Why did slavery—an accepted evil for thousands of years—suddenly become regarded during the eighteenth century as an abomination so compelling that Western governments took up the cause of abolition in ways that transformed the modern world? Joseph C. Miller turns this classic question on its head by rethinking the very nature of slavery, arguing that it must be viewed generally as a process rather than as an institution. Tracing the global history of slaving over thousands of years, Miller reveals the shortcomings of Western narratives that define slavery by the same structures and power relations regardless of places and times, concluding instead that slaving is a process which can be understood fully only as imbedded in changing circumstances.
Joseph C. Miller is T. Cary Johnson Jr. Professor in the Department of History at the University of Virginia and a pre-eminent historian of world slavery. He lives in Charlottesville, VA.

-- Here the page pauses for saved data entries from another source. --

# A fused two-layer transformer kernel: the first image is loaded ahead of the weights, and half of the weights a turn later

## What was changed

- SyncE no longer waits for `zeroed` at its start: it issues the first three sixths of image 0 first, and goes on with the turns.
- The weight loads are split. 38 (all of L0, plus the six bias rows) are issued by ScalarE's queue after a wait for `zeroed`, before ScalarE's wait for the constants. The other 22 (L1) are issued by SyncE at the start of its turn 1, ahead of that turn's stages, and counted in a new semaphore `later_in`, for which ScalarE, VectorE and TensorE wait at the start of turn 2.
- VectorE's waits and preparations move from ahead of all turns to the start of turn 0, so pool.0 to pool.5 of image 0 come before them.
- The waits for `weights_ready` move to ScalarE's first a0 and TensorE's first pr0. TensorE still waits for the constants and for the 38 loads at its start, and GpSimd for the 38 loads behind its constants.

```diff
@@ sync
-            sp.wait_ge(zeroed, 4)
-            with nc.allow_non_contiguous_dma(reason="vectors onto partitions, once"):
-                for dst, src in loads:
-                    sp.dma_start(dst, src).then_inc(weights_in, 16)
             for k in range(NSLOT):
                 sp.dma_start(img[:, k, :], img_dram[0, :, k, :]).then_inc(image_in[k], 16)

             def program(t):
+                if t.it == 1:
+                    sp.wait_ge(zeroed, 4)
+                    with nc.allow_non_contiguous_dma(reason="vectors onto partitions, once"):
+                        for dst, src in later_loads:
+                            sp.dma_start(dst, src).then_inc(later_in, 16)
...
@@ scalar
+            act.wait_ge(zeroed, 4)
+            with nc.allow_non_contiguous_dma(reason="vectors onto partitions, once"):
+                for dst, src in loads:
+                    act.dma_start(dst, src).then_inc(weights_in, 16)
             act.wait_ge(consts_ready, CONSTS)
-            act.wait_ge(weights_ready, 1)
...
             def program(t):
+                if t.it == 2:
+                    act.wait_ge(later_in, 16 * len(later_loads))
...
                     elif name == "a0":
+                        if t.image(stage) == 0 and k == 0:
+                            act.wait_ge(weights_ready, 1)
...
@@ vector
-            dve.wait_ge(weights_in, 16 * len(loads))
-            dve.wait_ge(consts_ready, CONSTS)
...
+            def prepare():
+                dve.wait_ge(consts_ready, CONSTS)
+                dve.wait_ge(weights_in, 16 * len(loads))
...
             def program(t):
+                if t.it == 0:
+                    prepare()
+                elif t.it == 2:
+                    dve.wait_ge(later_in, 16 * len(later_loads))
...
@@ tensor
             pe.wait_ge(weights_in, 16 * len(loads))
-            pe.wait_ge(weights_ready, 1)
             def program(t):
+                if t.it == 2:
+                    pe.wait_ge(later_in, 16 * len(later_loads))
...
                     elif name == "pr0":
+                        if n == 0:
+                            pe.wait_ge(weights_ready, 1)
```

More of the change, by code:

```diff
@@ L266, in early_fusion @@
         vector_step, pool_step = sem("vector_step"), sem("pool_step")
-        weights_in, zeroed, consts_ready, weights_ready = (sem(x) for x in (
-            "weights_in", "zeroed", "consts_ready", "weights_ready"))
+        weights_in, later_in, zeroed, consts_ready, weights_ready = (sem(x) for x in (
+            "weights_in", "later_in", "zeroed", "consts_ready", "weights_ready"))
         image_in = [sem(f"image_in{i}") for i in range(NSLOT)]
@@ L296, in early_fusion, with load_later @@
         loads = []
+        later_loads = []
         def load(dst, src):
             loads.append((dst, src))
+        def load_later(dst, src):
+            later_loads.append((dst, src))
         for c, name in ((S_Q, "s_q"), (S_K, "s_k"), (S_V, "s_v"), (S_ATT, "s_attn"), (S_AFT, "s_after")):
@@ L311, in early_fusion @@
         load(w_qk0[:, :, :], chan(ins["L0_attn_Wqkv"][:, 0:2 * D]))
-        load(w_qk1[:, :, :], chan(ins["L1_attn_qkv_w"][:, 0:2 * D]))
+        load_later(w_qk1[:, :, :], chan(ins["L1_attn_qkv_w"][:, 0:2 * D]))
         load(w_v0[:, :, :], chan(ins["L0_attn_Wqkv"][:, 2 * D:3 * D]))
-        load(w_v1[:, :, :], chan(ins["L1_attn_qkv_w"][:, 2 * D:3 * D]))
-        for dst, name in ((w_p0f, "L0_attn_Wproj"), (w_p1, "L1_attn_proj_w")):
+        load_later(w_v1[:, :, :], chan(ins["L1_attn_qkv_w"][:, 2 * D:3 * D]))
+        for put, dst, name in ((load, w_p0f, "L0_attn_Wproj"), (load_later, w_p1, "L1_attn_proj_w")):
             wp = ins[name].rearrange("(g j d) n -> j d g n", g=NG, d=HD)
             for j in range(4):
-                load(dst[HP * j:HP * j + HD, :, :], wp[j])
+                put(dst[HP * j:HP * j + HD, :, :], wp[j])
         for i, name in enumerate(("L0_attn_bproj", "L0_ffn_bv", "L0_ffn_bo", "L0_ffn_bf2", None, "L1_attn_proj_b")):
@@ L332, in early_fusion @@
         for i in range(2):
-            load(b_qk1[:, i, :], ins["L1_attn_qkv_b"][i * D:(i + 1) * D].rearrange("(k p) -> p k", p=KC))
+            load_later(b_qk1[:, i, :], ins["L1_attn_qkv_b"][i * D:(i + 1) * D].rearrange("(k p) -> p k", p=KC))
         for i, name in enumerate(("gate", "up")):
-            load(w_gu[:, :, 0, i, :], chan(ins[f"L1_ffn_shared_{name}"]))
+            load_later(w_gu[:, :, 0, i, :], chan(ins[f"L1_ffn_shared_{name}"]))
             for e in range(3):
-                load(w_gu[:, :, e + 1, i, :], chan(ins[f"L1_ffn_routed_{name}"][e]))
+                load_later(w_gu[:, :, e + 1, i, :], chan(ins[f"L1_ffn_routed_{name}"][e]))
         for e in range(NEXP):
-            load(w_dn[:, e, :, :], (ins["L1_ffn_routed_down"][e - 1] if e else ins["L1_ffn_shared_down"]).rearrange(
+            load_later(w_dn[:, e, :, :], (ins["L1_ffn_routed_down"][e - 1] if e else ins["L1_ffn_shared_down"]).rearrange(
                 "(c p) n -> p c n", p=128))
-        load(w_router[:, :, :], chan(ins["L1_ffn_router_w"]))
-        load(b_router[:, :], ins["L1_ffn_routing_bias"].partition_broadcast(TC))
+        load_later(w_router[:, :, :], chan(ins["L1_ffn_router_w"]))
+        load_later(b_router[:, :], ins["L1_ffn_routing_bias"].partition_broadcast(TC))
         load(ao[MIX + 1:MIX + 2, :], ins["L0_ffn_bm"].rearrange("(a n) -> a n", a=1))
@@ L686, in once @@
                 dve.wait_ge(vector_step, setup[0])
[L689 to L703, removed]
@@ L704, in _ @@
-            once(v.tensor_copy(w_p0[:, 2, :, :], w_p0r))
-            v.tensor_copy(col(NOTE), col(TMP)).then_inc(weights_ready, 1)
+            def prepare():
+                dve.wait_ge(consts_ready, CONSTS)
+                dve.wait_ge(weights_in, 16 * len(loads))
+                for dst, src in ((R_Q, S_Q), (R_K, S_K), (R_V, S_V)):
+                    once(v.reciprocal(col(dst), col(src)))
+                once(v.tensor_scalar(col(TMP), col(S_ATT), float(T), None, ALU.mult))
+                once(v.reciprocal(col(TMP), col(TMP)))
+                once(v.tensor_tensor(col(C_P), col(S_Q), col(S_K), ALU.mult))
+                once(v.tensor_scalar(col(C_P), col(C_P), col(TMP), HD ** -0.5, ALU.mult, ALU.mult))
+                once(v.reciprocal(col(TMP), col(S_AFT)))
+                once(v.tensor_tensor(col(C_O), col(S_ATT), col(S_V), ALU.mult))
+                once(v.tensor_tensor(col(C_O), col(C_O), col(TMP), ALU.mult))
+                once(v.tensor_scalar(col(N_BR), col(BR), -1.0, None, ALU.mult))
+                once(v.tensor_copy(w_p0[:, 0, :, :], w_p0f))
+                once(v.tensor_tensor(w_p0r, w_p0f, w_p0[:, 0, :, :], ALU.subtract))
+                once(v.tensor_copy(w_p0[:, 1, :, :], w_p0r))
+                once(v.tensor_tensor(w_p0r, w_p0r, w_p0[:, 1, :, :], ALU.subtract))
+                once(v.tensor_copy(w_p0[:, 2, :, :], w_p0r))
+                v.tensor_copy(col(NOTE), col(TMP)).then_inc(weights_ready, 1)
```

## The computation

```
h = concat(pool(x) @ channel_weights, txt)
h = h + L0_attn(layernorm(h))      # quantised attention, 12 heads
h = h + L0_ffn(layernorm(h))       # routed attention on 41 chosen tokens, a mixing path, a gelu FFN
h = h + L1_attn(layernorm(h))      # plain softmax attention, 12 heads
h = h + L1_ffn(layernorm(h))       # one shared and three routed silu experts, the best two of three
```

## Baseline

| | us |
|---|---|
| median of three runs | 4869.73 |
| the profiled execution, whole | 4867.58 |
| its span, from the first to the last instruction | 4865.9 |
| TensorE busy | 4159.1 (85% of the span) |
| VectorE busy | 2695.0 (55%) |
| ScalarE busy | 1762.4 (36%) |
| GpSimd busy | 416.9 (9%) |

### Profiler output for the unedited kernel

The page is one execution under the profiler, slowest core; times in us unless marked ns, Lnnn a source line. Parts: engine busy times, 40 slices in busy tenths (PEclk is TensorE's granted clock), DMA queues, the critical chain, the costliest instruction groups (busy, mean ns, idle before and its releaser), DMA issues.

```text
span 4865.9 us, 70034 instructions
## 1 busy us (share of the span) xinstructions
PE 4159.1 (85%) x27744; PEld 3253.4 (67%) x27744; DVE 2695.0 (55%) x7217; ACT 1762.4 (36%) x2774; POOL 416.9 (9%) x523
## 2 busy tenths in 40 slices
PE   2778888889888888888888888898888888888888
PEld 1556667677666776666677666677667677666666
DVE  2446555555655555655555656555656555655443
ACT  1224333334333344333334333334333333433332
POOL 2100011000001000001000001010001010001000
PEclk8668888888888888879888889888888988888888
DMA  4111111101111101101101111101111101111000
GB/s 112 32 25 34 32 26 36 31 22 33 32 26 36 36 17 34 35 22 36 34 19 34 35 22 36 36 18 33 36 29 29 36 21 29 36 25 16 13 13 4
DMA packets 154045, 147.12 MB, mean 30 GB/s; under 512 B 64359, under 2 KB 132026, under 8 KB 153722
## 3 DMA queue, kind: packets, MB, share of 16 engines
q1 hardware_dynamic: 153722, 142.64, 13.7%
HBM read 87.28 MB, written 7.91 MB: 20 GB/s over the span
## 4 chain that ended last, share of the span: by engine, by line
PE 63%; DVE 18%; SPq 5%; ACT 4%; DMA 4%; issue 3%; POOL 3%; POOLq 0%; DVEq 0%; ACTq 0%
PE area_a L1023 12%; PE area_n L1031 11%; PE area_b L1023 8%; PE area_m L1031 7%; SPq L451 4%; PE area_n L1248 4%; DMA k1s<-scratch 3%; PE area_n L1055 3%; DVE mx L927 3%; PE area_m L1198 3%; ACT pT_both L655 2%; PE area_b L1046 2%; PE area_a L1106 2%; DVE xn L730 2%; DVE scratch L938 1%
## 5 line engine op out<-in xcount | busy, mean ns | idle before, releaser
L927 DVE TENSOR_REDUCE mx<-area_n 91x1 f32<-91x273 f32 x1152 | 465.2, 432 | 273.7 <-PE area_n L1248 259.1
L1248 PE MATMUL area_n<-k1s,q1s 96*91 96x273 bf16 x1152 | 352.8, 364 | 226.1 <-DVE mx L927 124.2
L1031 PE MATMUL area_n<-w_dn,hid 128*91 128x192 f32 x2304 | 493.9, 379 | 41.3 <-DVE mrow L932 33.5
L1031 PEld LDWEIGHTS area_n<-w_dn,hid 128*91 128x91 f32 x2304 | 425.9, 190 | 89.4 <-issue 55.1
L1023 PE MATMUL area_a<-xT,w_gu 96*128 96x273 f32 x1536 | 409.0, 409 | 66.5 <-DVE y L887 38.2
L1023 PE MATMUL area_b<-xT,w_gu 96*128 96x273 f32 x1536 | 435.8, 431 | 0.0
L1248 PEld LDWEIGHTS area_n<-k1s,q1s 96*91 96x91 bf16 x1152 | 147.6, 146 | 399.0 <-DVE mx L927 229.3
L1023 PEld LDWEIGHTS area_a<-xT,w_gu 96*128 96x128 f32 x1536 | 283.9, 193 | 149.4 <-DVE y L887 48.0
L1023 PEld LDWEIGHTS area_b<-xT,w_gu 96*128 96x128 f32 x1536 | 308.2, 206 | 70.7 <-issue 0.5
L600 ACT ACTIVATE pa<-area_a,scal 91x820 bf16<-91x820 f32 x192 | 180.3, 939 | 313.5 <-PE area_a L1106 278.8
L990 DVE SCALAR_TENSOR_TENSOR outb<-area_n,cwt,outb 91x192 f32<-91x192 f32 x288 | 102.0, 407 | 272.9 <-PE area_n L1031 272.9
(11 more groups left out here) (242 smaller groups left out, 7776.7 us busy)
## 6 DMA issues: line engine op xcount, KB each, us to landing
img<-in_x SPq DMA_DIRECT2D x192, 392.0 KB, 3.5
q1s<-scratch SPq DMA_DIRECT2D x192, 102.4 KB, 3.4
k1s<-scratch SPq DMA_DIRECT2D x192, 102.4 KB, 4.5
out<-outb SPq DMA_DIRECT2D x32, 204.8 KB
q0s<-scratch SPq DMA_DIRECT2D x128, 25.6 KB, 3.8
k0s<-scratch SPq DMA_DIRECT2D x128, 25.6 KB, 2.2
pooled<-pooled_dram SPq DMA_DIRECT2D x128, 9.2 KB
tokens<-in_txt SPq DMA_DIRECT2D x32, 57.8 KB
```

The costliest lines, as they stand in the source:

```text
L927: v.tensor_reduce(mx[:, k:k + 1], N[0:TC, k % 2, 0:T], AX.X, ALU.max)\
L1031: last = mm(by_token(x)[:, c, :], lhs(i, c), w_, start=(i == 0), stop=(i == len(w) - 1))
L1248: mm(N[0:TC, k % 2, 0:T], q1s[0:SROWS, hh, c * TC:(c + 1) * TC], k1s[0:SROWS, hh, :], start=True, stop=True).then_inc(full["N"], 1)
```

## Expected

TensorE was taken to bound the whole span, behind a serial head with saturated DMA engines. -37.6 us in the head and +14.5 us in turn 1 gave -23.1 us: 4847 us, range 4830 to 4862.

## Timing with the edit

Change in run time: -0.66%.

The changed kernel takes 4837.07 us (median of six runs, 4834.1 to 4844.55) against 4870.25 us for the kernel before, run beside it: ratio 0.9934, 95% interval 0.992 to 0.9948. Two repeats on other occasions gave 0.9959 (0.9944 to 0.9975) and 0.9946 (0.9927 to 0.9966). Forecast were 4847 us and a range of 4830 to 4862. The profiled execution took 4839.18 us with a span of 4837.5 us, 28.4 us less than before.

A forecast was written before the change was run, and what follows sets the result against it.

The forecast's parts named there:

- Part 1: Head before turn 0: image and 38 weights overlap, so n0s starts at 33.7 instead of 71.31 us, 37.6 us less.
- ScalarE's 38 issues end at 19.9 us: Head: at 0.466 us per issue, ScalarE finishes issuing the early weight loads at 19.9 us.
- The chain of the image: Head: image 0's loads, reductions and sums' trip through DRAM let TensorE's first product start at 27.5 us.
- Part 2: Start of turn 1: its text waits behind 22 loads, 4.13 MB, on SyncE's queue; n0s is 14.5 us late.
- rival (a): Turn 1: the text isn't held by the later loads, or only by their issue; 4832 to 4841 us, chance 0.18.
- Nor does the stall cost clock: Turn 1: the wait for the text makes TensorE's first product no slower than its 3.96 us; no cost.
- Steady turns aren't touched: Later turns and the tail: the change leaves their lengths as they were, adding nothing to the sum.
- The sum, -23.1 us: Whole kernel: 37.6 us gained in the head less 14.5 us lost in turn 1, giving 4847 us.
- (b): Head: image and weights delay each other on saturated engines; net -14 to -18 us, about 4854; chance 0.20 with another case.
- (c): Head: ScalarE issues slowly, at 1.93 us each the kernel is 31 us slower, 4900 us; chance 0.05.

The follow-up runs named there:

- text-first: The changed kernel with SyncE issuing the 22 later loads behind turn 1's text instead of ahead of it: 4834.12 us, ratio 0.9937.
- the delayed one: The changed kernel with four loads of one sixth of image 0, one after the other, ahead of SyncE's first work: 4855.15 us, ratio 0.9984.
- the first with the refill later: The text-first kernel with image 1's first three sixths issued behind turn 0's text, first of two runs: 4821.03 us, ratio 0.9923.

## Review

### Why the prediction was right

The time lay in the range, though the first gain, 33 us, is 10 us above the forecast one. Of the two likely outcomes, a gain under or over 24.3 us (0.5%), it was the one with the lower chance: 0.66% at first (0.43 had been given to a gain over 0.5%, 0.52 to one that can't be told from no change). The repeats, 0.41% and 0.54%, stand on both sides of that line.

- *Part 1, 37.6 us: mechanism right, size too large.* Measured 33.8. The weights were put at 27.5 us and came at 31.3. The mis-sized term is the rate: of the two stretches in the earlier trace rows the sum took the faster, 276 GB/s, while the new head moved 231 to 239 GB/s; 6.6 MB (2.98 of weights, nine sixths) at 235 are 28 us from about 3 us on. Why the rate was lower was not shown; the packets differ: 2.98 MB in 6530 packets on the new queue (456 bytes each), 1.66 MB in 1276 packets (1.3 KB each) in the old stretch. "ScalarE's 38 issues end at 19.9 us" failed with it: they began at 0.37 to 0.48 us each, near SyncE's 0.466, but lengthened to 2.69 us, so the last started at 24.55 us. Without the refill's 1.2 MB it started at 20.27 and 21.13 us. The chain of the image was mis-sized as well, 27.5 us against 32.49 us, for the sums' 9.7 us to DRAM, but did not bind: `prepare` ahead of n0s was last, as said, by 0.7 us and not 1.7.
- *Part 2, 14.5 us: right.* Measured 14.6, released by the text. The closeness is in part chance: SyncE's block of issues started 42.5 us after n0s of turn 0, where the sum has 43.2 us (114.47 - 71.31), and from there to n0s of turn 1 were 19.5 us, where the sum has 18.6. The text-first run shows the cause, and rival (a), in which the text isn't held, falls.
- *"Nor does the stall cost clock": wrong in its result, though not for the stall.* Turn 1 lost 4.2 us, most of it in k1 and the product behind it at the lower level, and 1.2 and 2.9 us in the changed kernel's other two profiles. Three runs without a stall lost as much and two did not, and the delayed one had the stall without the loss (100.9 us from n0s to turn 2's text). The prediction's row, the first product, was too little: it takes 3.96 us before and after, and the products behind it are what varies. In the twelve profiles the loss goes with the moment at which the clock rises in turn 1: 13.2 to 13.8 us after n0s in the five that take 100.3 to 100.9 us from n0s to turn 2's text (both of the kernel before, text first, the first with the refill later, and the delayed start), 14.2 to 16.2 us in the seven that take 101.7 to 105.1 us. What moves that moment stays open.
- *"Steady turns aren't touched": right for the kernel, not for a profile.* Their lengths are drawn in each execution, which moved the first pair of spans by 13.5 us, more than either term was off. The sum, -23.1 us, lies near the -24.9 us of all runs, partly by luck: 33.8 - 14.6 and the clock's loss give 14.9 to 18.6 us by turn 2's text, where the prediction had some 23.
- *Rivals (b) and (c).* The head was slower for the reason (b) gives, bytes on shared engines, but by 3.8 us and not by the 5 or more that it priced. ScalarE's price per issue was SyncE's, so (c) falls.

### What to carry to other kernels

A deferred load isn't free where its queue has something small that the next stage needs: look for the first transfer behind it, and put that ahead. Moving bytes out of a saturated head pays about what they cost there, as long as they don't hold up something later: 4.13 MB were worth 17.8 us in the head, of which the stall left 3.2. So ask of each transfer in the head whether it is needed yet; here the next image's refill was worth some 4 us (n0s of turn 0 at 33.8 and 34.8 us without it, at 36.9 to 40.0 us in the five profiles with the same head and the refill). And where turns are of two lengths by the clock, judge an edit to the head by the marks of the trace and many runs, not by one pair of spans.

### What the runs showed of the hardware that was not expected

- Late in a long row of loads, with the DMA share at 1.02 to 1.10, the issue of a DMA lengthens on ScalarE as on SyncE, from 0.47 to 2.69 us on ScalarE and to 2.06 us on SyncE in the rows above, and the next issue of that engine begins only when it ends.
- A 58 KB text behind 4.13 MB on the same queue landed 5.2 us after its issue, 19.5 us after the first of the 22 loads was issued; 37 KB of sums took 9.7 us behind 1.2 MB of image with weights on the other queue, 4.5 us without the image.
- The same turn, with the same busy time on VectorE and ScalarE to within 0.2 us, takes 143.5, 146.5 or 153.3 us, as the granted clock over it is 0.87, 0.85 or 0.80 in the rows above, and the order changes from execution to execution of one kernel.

“Breathtaking in its erudition, The Problem of Slavery as History speaks forcefully to the canon of slavery scholarship. It takes a provocative stance against the prevailing interpretation and challenges us to think hard and critically about how we have written the history of slavery. Miller's work is a truly brilliant scholarly statement that deserves the widest attention.”—James Brewer Stewart, Macalester College
"In this essential book, Joseph Miller asks readers to set aside what they think they know about slavery as an abstract institution and instead see how slavery was and is created—and how we might conceive of ways to undo its destructive work."—Vincent Brown, author of The Reaper’s Garden: Death and Power in the World of Atlantic Slavery
“Miller offers a brilliant, insightful, intensely human analysis of enslavement as experience within history, revising in significant ways how historians and social scientists understand slaving from the dawn of humanity to present times.”—Ehud R. Toledano, Tel Aviv University
~Ehud R. Toledano
“Ambitious, incisive, and poetic, The Problem of Slavery as History challenges us to rethink our understanding of African, Atlantic and global history. At once a remarkable journey through the past and a manifesto for the future, it is a must-read for all those invested in the work of history.”—Laurent Dubois, author of Haiti: The Aftershocks of History
"A provocative and deeply informed effort to historicize slavery as an evolving practice that has nevertheless remained integral to almost every society in human history. Miller argues forcefully and convincingly for the value of a more deeply historical approach to the study of slavery, one that explores most specifically the competitive political and economic contexts that over many millennia have motivated some to enslave others."—Sandra E. Greene, author of Gender, Ethnicity and Social Change on the Upper Slave Coast
~Sandra E. Greene
Selected as a Choice Outstanding Academic Title 2012 for History, Geography, and Area Studies within the Social and Behavioral Sciences category.